Dynamics of camphor sulphonic acid: a quasielastic neutron scattering study Original Research Article

Molecular motions in mono-hydrated racemic camphor sulphonic acid (±)-10-C10H16O4S−–H3O+ which is abbreviated as (CSA–H2O) were investigated using incoherent neutron scattering techniques. Analysis of the intensity of the purely elastic scattering over a wide temperature range (4–340 K) carried out with a high-resolution backscattering spectrometer revealed the onset of molecular motions at ca. 100 K which could be observed on the 10−10 s time-scale up to T=180 K. These motions were identified as 120° jumps of the methyl groups.
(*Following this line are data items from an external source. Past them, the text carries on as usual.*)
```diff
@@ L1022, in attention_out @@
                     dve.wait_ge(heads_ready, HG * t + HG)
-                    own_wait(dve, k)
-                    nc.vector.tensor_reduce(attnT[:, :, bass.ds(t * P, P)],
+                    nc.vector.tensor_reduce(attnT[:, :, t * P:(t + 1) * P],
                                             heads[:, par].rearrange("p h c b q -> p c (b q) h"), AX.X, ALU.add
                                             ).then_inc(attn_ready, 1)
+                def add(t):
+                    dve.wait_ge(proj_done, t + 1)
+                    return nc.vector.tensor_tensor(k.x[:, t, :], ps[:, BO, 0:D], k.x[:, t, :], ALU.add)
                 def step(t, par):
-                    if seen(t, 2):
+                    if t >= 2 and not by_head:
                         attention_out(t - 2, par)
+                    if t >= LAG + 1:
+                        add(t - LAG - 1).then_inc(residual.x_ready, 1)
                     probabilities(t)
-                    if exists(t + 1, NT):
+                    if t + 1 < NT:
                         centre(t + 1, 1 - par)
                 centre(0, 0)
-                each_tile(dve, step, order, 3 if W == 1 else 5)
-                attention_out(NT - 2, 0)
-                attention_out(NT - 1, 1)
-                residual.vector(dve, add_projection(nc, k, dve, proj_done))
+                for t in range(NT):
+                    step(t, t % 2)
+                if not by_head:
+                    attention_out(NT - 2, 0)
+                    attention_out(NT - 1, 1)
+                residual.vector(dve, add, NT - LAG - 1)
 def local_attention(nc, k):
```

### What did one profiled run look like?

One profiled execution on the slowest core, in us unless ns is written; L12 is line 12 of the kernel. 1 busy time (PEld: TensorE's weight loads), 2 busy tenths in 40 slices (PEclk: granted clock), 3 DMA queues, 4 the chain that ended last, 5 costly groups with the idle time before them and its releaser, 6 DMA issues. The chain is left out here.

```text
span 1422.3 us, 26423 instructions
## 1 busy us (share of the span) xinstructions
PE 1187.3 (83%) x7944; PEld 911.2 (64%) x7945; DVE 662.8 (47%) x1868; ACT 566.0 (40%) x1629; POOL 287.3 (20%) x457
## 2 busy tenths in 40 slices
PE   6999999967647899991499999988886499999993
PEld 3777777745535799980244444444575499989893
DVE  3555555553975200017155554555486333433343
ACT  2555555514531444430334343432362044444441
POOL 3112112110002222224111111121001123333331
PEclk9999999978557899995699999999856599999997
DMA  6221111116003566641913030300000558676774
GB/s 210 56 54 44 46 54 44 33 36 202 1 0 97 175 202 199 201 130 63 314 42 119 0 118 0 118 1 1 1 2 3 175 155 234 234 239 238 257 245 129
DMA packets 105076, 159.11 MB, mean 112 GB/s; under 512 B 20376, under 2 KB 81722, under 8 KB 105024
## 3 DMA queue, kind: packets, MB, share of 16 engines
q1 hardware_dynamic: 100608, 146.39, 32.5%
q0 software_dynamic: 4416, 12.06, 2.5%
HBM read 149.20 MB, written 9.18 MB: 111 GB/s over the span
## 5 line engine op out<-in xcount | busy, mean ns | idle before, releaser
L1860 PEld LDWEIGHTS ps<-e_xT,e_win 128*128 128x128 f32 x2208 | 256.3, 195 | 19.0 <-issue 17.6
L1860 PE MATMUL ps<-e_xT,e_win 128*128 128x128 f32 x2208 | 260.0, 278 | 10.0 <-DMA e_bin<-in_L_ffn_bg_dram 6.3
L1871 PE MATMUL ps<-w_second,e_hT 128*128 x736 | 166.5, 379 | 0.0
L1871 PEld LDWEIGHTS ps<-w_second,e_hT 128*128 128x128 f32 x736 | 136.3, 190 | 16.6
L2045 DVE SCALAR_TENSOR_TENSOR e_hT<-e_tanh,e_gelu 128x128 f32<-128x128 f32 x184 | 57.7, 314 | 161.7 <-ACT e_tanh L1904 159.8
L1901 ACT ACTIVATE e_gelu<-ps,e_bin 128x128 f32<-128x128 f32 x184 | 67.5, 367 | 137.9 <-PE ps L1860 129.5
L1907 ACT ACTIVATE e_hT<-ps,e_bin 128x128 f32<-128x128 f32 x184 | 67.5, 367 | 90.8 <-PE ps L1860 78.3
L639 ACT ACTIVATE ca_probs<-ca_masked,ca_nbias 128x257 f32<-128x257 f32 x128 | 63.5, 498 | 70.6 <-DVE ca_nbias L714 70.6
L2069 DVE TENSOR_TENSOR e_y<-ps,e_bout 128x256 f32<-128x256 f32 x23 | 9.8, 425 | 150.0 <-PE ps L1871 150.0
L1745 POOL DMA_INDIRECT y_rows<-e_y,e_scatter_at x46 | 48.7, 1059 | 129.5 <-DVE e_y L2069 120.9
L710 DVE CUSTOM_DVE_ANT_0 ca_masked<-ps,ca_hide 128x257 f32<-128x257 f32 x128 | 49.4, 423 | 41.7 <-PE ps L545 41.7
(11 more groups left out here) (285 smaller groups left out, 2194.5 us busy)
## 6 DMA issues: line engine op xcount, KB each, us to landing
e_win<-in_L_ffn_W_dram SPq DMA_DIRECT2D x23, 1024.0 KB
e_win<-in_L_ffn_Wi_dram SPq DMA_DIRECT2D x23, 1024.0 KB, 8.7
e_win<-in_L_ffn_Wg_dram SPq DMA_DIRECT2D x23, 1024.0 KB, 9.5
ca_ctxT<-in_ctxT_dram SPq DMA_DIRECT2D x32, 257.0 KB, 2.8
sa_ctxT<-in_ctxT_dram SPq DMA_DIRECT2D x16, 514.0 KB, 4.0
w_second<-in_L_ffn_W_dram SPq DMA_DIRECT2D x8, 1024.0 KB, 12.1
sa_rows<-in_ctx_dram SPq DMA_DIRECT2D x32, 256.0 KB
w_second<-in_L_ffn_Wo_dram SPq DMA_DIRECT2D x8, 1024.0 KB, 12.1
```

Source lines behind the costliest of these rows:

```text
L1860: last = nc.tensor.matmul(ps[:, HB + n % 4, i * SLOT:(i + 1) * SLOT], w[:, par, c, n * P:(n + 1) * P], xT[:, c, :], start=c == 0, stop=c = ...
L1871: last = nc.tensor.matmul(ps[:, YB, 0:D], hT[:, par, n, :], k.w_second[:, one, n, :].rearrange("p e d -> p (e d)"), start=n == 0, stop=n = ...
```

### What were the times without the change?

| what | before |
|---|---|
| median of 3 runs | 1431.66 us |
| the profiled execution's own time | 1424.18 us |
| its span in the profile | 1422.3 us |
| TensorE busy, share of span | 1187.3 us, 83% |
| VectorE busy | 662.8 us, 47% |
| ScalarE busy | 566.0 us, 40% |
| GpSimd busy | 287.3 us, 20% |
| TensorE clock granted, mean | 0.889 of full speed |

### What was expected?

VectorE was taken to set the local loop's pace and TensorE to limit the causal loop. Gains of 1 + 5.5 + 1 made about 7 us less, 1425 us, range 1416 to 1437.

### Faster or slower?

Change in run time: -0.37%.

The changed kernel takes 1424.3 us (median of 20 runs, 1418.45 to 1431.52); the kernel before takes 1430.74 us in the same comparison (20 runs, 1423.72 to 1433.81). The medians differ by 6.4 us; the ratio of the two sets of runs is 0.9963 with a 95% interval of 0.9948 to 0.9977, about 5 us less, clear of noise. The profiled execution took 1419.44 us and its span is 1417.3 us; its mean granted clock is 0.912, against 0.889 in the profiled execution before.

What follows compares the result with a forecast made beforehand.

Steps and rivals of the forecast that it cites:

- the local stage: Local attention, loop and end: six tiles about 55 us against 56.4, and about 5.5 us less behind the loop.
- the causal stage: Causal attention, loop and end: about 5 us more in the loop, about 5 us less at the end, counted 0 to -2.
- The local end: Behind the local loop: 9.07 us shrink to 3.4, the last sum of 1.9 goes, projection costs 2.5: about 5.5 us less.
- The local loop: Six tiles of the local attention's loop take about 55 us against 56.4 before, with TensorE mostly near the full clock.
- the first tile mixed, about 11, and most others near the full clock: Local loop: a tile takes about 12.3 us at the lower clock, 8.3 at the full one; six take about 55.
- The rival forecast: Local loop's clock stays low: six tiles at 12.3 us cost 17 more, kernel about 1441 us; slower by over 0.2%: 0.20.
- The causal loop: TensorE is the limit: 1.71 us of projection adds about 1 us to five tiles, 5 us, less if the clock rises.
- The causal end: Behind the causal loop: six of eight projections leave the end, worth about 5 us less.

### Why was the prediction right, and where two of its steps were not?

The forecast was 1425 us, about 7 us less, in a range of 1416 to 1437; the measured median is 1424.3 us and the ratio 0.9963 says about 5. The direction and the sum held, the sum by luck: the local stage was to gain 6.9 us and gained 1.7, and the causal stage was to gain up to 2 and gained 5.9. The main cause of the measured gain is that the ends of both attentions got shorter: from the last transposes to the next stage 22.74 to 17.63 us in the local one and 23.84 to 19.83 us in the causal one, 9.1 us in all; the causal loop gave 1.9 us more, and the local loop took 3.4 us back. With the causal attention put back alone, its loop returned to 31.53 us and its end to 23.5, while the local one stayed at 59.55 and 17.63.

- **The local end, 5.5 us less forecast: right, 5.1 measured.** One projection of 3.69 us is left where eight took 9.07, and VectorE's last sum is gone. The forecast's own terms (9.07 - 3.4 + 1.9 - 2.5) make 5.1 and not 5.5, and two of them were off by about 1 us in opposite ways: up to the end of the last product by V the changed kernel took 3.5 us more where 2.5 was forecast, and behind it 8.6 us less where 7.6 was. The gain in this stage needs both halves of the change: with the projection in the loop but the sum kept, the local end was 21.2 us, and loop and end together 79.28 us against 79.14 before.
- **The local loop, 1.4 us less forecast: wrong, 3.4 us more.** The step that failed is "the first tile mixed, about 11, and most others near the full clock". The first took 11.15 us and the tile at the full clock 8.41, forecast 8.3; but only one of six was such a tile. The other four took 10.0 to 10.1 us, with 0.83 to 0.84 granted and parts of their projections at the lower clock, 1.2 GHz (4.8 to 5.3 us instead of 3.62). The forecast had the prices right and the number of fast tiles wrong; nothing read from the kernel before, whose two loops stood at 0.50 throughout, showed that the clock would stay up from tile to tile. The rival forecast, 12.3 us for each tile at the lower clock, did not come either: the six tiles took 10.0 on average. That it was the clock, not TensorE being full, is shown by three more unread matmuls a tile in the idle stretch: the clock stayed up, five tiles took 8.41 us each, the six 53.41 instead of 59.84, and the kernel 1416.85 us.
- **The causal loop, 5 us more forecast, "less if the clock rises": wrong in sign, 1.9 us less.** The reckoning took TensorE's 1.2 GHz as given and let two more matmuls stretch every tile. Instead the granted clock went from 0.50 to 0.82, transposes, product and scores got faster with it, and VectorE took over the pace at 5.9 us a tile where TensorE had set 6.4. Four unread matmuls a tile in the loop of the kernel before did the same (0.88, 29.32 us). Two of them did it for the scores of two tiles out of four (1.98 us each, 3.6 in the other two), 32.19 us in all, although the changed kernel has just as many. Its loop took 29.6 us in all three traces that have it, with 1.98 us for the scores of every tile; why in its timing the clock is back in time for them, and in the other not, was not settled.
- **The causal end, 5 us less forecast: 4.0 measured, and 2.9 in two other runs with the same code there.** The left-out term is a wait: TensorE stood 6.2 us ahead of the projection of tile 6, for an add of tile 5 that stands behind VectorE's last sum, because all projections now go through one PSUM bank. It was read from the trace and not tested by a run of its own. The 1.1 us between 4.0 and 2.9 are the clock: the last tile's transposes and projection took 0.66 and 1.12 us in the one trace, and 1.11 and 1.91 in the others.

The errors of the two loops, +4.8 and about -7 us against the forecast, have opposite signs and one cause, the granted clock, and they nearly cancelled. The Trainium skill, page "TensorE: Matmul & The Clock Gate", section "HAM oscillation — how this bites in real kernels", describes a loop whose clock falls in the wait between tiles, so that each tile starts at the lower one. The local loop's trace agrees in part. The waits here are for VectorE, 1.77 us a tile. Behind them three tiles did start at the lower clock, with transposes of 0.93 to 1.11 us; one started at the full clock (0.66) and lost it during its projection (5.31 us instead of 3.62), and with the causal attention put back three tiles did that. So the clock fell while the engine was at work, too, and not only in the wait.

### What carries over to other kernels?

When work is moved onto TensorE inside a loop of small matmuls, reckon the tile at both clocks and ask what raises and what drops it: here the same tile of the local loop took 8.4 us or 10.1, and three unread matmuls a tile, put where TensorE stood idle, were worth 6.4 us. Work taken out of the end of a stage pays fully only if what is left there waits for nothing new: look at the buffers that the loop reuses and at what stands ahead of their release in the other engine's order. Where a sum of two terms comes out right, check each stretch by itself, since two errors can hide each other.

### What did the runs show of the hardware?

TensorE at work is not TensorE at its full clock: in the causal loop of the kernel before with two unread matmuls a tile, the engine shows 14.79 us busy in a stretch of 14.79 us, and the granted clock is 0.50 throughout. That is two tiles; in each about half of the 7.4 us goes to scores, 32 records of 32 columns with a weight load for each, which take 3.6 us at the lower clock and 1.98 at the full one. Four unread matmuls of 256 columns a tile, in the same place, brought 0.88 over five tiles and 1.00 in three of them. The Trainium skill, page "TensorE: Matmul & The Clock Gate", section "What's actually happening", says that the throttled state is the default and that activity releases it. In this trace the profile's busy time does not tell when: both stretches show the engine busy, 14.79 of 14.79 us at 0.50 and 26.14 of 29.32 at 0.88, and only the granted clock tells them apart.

Quasielastic measurements using both the backscattering and the time-of-flight techniques enabled to study this movement from 150 to 340 K. The corresponding characteristic time was found to follow an Arrhenius law with an activation energy ΔH=12.0±0.2 kJ mol−1. All the methyl groups appear as dynamically equivalent. That result is at contrast with earlier studies on conducting polymers where CSA was introduced as a counter-ion and for which the intermolecular effects were found to strongly influence the dynamics. Inspection of the low frequency part of the vibrational spectrum evidences deformations of the C–C–S angle and rotational oscillations of the hydration molecules.